Putz! Lembranças maravilhosas: "Have You Ever Had It Blue?", "Shout To the Top", "Walls Come Tumbling Down"...escutando a música deles no Rio e depois em BSB, e sem poder trocar idéias porque praticamente NINGUÉM conhecia os caras. Nas raras vezes em que alguém os conhecia, virava minha pessoa favorita imediatamente.
Eles ainda são uma das minhas bandas preferidas; o cara tem o toque de Midas, tudo que ele toca vira ouro: "The Jam", "The Style council", a carreira solo...
É talento p/ dar e vender...
Exatamente a mesma coisa acontecia comigo... pra dizer a verdade, eu coloquei a música aqui pensando se ia conseguir "pescar" alguém que compartilhasse minha paixão pelo Style Council.
E foi a primeira vez que eu encontrei alguém que não só conhece, mas também gosta da banda e do Paul Weller.
Hummm... fora meu primeiro marido, que também gostava muito, mas fui eu quem o introduzi ao SC, não conta. Meu irmão também gostava um pouco, mas ele era muito gótico, naquela época (aos 12 anos) e preferia se desesperar com o Bauhaus e o Joy Division (que eu também gostava MUITO, mas de uma forma diferente e não toda hora). Eu sempre fui "alto astral" demais pra entrar completamnte na do Joy Division... hehehe...
Naquela época eu sonhava com Londres (quem não?), lendo as matérias do Pepe Escobar na Ilustrada, e o Paul Weller com esse trenchcoat, aí da capa, era meu símbolo absoluto de elegância... o cara, além de gênio, é suuuuuuper "estiloso".
Paris Match é minha favorita das favoritas, mas também adoro You're The Best Thing ("I could be discontent and chase the rainbows end, I might win much more but lose all that is mine, I could be a lot but I know I'm not I'm content just with the riches that you bring"), My Ever Changing Moods ("the cool before the warm, the calm after the storm, I wish to stay forever, letting this be my food, but I'm caught up in a whirlwind and my ever changing moods") e The Whole Point of no Return, que conseguia ser chiquérrima e engajada ("rising up to break this thing, from family trees the dukes do swing, just one blow to scratch the itch, the law's made for 'em by the rich, it would be easy.

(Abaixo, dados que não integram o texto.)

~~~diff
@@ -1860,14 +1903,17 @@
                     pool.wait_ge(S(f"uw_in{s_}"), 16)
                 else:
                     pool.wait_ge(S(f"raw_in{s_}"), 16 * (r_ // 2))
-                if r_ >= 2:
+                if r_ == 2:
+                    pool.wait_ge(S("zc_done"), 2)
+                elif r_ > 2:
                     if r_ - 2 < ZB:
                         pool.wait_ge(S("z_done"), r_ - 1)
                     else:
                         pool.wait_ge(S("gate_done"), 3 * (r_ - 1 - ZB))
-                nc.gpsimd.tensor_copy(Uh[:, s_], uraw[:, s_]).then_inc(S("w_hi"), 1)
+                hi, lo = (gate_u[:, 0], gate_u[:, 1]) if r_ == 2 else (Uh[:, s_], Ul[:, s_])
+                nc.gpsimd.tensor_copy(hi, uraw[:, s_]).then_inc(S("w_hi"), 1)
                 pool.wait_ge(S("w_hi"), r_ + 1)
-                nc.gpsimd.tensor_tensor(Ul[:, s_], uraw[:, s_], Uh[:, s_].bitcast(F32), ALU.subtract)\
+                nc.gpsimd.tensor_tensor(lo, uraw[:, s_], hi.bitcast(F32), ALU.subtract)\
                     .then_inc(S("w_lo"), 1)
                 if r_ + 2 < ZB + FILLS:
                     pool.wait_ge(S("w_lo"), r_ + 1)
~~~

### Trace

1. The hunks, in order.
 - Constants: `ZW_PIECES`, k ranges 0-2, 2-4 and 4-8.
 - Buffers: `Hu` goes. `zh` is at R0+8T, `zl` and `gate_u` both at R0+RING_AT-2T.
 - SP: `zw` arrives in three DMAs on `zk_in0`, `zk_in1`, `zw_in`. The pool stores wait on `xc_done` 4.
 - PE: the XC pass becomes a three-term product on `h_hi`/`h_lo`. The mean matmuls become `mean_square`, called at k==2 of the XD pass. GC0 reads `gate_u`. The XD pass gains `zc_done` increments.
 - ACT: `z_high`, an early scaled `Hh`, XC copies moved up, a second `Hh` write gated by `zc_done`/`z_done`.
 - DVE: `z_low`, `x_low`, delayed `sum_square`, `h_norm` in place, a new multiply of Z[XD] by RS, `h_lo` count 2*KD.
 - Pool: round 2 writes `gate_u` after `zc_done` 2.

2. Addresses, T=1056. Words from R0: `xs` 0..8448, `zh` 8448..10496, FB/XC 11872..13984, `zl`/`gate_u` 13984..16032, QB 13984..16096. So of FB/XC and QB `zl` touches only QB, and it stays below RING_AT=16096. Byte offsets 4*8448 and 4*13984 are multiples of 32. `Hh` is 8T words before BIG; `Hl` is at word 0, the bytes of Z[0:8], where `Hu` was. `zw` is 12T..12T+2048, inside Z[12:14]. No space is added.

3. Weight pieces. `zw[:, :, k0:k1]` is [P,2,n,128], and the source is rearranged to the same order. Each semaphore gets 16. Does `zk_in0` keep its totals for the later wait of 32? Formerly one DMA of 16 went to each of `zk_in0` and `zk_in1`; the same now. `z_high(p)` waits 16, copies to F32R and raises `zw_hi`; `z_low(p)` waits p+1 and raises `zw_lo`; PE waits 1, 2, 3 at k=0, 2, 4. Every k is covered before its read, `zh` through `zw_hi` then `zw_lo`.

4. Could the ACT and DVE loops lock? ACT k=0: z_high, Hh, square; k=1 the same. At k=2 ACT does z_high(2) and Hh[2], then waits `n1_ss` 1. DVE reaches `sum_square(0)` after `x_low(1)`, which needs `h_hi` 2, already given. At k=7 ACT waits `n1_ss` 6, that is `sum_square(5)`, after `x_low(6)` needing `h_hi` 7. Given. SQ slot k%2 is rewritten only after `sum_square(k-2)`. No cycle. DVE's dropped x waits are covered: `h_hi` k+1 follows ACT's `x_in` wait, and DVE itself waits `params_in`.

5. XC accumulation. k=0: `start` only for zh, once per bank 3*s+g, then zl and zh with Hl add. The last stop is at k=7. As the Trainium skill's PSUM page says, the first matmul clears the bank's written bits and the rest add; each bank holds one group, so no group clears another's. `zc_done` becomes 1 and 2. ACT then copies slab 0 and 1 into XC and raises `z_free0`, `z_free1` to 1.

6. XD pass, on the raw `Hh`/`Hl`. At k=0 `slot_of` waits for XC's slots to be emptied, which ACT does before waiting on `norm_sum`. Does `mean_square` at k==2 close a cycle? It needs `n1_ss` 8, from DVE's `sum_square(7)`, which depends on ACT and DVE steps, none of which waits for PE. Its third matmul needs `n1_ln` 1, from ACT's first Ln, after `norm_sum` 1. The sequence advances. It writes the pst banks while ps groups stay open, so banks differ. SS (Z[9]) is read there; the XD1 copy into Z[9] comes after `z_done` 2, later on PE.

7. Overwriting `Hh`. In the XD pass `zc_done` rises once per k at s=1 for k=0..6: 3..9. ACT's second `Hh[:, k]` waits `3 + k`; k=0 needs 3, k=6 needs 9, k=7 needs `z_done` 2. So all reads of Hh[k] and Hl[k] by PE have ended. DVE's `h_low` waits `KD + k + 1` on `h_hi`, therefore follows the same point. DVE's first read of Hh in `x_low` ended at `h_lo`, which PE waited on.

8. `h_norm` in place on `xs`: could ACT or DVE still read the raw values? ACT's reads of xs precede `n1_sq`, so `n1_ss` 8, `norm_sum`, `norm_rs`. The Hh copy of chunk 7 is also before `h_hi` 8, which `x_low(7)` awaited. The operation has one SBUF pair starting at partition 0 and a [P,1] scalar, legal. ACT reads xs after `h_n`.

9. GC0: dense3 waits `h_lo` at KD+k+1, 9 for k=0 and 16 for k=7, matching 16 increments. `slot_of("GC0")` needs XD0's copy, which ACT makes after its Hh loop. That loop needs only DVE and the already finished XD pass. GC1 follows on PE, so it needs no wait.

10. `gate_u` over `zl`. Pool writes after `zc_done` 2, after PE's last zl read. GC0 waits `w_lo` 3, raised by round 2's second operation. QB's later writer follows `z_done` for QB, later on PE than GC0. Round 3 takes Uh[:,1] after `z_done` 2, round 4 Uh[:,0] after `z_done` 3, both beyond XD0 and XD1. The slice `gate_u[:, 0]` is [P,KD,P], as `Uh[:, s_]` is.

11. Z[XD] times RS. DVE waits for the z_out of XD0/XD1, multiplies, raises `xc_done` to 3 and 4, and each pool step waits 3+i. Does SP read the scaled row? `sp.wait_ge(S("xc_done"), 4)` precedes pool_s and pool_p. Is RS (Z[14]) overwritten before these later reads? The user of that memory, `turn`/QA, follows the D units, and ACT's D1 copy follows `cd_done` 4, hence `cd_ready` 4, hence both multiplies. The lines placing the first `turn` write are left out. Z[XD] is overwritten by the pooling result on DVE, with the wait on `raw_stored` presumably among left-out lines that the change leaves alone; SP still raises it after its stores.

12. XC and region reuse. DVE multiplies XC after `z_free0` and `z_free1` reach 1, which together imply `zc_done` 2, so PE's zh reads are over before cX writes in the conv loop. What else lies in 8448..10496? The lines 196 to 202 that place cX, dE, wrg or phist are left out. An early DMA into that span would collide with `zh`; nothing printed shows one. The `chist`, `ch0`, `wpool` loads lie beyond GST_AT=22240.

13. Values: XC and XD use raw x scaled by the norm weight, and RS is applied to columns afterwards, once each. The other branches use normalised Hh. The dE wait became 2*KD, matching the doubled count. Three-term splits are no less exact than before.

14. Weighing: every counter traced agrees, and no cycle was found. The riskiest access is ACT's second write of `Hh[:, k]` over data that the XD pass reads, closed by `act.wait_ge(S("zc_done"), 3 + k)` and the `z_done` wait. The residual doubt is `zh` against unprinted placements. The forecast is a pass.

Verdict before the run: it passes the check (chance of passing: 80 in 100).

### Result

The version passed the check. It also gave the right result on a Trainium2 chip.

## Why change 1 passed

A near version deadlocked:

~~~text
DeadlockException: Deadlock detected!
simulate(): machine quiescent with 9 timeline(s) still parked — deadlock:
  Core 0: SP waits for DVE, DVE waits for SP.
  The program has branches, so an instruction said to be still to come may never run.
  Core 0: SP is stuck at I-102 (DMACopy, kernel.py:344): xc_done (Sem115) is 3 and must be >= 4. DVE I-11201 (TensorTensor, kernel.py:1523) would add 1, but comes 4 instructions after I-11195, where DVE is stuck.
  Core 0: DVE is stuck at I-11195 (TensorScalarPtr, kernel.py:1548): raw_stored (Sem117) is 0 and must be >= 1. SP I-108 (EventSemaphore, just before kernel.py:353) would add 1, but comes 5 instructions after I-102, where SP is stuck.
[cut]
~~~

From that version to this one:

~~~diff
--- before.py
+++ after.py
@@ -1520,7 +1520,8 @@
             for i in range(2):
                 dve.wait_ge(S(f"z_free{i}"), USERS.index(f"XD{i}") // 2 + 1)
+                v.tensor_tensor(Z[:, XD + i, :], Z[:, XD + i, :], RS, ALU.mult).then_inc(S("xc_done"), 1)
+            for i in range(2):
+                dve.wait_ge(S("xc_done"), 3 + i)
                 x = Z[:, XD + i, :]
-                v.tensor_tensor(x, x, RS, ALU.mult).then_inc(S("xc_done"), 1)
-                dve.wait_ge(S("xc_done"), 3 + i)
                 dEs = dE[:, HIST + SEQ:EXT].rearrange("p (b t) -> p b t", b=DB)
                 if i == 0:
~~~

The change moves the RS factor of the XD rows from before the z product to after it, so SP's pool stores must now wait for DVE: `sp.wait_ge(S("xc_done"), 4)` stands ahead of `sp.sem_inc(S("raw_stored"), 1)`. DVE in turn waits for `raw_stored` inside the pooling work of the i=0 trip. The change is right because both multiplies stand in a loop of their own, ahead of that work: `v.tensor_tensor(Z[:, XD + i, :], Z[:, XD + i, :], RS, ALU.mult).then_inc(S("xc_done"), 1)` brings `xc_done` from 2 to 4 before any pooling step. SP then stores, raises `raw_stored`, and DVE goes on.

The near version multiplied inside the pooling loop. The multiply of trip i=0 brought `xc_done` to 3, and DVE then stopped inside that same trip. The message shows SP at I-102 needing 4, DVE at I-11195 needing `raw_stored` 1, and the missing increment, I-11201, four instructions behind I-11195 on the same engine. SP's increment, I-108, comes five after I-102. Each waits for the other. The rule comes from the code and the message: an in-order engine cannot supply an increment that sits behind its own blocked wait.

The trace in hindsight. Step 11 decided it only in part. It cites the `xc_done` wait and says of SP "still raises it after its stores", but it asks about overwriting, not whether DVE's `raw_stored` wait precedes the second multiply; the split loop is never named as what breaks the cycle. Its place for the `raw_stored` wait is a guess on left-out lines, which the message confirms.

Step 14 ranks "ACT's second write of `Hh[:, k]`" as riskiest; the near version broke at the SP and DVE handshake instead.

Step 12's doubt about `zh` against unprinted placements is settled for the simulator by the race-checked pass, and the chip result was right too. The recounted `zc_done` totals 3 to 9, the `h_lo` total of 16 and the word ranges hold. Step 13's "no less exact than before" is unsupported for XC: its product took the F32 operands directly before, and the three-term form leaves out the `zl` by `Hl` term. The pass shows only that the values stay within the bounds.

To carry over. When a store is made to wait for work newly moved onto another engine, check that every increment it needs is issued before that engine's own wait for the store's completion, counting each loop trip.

So, so easy").
Eu tinha vários LPs e singles, mas em CD só comprei o "Cafe Bleu" (que está entre os 10 melhores discos da minha vida) e "Our Favorite Shop". Se, por acaso, você não tiver algum deles, me avisa e eu te mando em MP3.
Denise Arcoverde em julho 21, 2005 7:01 AM
Presente pra quem não conhece ou pra quem gosta do Style Council:
Oi Denise!
Eu gosto muito de visitar seu blog. Você escreve bem, é super comunicativa e o conteúdo é muito bom. Através de vc, tenho conhecido muitas e muitas coisas diferentes da minha realidade!

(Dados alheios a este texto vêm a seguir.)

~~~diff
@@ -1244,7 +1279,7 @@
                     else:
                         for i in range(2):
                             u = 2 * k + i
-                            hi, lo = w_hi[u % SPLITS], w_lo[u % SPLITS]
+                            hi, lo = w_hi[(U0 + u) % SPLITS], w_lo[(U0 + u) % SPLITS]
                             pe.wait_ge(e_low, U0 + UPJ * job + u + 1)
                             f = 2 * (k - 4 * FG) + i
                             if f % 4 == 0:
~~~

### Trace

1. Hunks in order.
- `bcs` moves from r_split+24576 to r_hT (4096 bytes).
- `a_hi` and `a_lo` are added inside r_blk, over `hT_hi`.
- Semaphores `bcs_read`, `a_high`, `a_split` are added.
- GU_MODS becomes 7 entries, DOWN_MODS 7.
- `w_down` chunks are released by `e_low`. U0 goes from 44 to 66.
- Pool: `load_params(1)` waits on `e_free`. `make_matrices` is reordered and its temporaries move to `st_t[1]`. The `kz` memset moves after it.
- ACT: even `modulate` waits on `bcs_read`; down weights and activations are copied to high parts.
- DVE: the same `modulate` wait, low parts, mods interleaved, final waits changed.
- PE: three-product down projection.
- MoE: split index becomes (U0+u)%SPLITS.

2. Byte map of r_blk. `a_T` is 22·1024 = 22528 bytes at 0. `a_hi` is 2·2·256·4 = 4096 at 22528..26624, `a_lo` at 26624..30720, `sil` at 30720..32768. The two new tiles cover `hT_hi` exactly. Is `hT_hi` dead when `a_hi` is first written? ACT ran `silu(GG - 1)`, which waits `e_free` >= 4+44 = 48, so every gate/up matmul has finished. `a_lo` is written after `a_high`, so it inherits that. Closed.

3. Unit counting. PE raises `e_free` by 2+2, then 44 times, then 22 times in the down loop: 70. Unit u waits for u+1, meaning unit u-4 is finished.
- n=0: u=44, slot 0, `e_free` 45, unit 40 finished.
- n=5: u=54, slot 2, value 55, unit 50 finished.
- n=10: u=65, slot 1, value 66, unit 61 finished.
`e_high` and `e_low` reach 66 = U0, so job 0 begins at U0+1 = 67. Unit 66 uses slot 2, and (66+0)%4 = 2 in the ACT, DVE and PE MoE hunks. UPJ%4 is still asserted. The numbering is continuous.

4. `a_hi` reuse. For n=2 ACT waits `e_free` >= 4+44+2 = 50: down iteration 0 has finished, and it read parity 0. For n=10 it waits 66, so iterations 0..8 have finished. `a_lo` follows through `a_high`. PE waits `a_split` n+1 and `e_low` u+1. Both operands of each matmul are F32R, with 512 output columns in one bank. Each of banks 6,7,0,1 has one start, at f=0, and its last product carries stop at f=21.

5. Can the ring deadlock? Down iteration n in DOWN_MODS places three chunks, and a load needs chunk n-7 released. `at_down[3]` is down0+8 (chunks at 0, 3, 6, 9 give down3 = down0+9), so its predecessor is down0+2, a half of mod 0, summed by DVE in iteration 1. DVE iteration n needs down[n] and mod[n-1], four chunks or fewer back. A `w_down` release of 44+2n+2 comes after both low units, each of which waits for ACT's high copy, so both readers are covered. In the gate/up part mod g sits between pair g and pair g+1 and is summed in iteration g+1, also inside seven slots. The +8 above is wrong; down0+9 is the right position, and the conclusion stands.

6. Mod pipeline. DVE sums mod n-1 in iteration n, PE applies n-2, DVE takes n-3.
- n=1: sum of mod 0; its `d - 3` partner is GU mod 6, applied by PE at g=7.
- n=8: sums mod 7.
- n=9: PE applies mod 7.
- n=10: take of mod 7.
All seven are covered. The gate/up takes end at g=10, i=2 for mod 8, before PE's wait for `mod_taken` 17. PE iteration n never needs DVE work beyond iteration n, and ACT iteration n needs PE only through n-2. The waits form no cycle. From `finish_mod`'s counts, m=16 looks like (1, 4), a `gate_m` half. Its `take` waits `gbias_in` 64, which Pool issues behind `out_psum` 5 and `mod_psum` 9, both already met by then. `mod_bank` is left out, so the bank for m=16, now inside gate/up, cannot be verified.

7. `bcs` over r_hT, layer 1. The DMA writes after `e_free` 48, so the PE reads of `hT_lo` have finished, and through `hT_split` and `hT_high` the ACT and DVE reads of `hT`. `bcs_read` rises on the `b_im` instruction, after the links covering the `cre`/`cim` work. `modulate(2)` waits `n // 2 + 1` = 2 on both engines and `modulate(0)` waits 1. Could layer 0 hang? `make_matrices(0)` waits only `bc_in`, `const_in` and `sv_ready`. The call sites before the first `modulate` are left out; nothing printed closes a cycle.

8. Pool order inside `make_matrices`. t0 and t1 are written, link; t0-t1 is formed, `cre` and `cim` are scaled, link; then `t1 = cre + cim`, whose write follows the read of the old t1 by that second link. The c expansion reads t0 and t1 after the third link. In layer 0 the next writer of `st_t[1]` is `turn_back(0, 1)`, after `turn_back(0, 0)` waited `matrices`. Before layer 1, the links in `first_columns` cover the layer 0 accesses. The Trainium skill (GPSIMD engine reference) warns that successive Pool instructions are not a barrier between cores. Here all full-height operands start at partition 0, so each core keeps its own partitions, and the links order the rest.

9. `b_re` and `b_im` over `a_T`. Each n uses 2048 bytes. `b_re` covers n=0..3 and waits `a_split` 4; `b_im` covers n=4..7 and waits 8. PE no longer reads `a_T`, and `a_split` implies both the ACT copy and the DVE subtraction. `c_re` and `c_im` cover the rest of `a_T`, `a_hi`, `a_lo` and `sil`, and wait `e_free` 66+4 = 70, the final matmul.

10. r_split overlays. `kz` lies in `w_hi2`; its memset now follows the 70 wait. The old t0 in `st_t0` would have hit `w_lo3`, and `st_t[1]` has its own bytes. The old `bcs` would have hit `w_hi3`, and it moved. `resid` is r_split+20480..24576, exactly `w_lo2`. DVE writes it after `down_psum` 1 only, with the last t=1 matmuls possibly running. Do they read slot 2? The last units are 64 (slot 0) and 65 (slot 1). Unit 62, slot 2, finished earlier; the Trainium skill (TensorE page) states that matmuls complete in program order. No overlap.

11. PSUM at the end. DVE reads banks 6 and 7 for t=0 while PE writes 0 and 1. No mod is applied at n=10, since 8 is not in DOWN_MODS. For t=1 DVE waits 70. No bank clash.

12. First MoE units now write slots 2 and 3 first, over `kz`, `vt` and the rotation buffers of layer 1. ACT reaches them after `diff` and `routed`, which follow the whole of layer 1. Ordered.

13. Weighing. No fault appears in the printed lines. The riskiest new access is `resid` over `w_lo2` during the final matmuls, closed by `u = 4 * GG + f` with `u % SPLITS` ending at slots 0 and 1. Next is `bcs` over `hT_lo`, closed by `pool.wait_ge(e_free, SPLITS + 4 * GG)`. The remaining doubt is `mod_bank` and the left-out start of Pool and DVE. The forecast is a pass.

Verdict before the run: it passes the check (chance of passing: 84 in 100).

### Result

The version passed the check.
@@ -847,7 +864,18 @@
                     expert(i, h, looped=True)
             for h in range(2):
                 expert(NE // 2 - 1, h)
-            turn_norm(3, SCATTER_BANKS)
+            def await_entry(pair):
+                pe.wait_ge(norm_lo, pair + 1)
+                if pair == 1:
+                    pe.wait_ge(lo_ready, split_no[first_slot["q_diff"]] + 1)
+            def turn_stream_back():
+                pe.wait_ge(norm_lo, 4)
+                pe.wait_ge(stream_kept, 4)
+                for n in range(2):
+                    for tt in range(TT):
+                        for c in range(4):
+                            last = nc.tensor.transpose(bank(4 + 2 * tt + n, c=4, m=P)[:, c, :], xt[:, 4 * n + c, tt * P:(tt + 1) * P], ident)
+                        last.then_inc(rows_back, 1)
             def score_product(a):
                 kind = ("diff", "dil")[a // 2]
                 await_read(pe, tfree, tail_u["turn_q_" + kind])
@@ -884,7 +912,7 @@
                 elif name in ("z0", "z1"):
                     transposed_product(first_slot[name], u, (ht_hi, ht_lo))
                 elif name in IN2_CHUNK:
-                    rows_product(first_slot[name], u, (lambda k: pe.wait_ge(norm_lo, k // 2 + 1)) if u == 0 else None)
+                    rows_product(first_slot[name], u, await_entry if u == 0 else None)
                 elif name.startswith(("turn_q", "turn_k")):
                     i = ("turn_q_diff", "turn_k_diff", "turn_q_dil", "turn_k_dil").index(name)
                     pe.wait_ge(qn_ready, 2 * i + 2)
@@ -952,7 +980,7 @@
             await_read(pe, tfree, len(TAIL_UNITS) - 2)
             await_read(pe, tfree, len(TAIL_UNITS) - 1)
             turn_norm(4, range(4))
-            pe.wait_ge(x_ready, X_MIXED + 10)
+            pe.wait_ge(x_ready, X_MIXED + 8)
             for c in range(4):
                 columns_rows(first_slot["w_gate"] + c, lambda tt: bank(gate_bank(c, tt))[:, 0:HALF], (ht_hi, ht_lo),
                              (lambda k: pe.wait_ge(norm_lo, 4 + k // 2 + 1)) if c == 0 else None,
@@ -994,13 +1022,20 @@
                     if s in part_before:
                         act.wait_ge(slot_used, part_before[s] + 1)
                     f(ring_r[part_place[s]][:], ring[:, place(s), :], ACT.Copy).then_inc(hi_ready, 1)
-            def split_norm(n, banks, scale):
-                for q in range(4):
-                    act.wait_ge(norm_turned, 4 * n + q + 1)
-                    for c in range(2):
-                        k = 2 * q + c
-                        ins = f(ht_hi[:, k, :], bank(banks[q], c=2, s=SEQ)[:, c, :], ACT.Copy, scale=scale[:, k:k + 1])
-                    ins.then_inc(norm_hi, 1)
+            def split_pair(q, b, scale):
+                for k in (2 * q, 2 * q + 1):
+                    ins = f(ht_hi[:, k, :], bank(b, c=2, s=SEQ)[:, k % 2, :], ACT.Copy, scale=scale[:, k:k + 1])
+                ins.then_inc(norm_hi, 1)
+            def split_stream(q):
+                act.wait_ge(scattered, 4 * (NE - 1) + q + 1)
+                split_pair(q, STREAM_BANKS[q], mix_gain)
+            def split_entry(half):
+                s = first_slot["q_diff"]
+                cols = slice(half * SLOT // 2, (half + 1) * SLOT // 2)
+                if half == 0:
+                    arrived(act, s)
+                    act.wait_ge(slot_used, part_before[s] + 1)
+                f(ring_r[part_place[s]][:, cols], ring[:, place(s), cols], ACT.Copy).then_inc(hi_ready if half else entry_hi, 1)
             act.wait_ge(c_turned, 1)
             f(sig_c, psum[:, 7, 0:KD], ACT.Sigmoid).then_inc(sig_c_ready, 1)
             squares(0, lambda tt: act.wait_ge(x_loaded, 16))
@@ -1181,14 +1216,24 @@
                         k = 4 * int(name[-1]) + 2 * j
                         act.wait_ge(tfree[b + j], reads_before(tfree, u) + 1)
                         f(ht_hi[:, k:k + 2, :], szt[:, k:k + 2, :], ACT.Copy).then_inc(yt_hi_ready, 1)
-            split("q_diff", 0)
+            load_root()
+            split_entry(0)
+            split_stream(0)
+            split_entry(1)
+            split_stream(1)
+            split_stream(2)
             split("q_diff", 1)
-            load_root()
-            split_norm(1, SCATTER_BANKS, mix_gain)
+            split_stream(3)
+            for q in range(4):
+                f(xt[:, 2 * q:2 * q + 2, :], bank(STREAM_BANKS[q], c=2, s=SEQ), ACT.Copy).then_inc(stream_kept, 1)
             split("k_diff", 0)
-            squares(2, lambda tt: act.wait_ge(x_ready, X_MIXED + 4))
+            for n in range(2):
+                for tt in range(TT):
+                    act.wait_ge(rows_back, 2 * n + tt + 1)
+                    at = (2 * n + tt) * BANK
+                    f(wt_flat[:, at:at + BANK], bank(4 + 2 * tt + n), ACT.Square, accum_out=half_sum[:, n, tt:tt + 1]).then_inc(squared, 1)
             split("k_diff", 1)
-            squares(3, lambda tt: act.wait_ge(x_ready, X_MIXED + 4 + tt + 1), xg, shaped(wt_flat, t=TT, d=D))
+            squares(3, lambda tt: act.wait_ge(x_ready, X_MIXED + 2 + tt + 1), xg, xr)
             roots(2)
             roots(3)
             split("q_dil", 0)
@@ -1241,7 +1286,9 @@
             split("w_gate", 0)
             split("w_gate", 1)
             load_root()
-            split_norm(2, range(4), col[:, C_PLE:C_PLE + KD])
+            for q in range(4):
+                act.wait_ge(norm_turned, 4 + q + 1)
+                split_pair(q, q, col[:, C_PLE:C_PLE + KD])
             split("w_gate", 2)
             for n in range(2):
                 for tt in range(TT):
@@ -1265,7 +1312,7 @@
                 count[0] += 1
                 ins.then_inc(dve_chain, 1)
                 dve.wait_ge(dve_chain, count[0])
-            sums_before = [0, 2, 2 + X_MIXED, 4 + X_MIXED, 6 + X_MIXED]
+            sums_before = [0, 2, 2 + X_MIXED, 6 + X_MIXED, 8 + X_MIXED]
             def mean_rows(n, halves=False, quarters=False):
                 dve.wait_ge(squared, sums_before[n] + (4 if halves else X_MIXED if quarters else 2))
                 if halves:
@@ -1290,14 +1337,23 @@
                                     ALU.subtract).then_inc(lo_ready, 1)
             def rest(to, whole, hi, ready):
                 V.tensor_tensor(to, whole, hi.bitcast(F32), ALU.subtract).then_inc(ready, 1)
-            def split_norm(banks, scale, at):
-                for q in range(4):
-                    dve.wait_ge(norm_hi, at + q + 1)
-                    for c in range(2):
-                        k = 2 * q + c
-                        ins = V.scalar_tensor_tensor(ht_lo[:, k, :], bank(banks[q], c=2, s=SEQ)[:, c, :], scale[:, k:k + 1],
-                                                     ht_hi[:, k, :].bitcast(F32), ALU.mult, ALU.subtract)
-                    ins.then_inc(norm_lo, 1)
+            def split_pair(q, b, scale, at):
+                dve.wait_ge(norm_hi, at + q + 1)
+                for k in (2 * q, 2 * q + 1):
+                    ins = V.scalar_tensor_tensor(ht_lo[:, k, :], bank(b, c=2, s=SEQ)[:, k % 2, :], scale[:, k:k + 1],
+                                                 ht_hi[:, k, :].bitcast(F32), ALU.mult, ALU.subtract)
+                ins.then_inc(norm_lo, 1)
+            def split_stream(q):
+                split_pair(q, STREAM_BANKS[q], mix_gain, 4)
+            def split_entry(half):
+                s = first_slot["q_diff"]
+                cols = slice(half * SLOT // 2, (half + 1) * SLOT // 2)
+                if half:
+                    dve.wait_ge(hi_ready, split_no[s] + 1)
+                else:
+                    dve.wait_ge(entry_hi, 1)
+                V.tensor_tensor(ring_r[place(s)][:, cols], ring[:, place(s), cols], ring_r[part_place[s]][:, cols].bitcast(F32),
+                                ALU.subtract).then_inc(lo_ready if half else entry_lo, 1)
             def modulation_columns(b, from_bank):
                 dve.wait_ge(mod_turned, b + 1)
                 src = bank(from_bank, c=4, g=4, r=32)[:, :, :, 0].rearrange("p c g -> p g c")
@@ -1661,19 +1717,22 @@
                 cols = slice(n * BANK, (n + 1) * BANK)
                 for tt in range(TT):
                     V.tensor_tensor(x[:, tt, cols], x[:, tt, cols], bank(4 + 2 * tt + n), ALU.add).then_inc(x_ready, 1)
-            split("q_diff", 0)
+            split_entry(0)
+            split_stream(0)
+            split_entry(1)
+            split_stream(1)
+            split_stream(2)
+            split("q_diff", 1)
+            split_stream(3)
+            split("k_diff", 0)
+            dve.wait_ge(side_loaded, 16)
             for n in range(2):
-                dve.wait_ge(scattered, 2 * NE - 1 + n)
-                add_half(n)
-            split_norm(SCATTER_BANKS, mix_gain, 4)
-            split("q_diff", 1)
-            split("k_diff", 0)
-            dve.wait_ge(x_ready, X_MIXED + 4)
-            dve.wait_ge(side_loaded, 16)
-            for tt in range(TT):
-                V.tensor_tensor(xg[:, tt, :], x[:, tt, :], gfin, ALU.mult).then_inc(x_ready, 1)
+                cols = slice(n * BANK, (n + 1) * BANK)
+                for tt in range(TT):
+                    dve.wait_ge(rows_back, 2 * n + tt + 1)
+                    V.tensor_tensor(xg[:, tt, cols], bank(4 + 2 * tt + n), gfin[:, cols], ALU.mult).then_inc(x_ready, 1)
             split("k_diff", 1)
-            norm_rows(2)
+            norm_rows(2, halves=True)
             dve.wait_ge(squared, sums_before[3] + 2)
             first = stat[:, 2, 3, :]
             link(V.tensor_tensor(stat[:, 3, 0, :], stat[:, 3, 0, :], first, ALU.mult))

Oi, Renata! obrigada pelo recado carinhoso, é sempre bom conhecer o pessoal que passa por aqui. Seu blog é uma gracinha, adorei as fotos e Bogotá... puxa, eu adoraria ir lá algum dia! Como leitora do blog, você não quer colocar uma foto em nosso "album de fotos de amigos do Sindrome de Estocolmo"? posso colocar essa sua foto em Bogotá? Beijão!
Denise Arcoverde em julho 21, 2005 7:25 AM
Denise é uma pena que o meu som está com problemas e não posso escutar esta música.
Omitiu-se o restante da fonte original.